--- Dataset ---

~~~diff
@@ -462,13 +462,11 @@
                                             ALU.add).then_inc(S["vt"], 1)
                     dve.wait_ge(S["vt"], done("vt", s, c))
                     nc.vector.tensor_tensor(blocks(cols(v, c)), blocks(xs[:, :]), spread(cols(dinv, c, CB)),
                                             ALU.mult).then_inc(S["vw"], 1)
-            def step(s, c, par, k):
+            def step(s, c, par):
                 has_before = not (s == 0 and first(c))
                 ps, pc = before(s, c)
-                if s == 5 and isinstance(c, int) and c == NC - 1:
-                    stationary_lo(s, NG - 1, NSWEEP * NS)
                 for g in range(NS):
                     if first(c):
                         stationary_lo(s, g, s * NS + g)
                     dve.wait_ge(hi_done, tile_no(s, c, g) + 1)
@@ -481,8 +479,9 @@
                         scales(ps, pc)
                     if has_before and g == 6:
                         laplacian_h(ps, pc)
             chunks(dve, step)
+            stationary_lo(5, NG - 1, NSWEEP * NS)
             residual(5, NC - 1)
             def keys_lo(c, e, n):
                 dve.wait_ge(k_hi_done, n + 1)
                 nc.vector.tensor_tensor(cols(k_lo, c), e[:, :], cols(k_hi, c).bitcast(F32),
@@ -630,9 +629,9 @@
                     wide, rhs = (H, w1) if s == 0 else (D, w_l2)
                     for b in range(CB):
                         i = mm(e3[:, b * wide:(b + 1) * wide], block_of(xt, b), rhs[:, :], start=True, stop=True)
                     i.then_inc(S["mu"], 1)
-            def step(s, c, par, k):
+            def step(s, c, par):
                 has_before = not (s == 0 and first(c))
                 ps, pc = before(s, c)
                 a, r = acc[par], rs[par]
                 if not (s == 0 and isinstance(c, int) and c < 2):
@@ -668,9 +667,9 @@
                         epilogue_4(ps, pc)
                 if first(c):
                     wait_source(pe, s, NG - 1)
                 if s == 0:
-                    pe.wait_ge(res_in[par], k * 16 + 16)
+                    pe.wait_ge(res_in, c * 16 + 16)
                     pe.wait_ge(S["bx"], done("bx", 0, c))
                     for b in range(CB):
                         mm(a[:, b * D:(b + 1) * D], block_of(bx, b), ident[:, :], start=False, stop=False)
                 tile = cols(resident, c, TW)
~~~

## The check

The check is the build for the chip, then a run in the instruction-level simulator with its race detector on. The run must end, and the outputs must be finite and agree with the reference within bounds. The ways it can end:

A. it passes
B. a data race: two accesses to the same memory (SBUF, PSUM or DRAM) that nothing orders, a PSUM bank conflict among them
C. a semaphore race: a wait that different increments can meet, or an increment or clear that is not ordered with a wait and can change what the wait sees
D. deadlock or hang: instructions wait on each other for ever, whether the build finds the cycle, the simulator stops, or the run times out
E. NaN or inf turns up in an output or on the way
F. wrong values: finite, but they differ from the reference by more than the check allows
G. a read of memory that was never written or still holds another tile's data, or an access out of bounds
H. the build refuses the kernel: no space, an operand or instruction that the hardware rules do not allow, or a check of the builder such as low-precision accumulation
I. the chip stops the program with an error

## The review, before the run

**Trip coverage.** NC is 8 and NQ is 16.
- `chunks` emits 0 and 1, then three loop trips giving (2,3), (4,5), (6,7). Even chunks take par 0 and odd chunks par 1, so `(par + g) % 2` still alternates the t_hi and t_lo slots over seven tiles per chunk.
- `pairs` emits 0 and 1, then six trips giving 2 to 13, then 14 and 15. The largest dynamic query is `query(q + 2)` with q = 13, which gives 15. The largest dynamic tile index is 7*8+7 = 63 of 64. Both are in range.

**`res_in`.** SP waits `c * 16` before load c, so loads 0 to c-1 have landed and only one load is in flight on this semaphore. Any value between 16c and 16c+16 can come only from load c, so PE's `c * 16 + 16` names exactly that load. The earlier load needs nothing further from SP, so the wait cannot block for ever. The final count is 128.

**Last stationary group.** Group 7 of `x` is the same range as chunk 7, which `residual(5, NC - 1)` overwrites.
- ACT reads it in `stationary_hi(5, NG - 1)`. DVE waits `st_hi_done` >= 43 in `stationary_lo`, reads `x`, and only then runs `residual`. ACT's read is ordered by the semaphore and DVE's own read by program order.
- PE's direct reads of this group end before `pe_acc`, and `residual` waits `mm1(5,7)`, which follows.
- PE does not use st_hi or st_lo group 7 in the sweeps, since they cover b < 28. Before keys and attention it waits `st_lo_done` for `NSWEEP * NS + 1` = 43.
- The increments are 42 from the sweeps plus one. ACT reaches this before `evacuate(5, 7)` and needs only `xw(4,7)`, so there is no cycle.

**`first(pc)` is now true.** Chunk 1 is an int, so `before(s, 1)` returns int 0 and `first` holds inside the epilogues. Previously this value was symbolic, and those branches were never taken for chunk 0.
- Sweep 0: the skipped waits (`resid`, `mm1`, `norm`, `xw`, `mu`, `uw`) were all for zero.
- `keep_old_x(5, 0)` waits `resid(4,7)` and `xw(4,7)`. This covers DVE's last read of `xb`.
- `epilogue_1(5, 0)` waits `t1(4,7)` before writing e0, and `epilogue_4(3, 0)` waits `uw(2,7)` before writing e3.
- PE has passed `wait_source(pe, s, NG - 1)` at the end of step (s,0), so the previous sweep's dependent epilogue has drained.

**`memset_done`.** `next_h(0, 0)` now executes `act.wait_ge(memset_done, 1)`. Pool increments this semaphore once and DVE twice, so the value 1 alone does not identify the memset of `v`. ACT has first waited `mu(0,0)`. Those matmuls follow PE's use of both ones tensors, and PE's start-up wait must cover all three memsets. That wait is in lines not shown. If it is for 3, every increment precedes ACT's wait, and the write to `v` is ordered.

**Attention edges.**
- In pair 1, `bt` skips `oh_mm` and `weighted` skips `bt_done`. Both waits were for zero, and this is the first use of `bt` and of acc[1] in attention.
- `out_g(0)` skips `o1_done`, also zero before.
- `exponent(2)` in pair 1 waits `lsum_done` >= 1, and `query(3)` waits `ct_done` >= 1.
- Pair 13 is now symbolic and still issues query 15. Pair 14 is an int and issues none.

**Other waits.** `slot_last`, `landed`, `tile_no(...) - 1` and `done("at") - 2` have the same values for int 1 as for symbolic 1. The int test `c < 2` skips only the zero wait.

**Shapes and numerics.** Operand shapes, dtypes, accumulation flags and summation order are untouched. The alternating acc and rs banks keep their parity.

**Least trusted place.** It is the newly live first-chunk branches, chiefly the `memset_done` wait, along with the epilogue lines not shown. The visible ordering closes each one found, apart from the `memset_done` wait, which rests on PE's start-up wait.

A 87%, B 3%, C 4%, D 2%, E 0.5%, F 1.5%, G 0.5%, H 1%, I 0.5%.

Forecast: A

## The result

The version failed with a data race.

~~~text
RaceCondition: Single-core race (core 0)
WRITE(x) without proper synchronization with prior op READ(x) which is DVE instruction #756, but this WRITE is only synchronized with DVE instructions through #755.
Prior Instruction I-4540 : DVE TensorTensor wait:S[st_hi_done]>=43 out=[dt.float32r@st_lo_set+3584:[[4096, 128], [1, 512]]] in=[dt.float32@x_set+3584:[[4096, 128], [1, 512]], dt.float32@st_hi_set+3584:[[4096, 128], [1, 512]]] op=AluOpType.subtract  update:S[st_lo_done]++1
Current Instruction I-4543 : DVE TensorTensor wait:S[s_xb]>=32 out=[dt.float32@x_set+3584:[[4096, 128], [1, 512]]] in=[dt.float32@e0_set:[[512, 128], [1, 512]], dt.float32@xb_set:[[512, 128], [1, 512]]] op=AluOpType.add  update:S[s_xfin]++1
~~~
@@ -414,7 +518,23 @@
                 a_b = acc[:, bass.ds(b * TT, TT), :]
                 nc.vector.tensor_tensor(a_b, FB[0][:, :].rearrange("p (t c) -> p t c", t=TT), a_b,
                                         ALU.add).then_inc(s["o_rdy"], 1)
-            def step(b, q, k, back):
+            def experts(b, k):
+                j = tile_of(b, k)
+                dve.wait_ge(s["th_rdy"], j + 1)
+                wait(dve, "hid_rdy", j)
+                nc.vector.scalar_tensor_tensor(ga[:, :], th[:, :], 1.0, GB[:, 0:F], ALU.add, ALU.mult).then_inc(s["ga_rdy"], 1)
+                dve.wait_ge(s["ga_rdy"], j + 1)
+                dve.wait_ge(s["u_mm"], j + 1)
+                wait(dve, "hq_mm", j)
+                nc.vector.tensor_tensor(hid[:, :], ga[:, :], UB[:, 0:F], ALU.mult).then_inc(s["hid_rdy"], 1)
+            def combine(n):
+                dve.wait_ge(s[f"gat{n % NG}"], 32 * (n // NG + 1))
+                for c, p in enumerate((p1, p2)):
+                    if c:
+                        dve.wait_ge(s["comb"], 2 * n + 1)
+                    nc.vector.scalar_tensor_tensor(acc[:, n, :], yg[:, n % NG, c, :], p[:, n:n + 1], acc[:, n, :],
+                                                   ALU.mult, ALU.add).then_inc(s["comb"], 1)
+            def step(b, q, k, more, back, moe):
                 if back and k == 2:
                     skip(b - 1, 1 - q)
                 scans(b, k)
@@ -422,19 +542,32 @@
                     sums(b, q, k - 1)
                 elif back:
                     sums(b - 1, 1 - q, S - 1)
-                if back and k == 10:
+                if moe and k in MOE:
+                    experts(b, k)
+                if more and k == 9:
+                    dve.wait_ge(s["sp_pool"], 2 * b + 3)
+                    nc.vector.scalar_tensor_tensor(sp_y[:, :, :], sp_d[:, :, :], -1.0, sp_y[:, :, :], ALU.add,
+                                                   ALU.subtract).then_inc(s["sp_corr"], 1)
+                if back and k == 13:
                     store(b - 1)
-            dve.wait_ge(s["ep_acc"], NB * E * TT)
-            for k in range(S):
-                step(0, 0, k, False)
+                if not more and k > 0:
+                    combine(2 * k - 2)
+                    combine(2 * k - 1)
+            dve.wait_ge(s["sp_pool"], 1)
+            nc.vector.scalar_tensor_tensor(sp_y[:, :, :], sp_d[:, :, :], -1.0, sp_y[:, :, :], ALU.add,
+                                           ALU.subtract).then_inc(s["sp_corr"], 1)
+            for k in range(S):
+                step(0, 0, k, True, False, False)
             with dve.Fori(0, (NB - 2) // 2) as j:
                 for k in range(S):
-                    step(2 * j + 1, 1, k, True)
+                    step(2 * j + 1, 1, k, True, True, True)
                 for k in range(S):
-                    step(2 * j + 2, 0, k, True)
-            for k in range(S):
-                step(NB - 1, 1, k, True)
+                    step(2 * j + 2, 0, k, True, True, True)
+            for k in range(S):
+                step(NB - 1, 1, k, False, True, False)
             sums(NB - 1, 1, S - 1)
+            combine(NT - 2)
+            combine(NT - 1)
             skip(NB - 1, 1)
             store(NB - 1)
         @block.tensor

---

• Work instruction: Above are the records. Copy every line in them holding "sweeps".

• Exercise solution:
- PE does not use st_hi or st_lo group 7 in the sweeps, since they cover b < 28. Before keys and attention it waits `st_lo_done` for `NSWEEP * NS + 1` = 43.
- The increments are 42 from the sweeps plus one. ACT reaches this before `evacuate(5, 7)` and needs only `xw(4,7)`, so there is no cycle.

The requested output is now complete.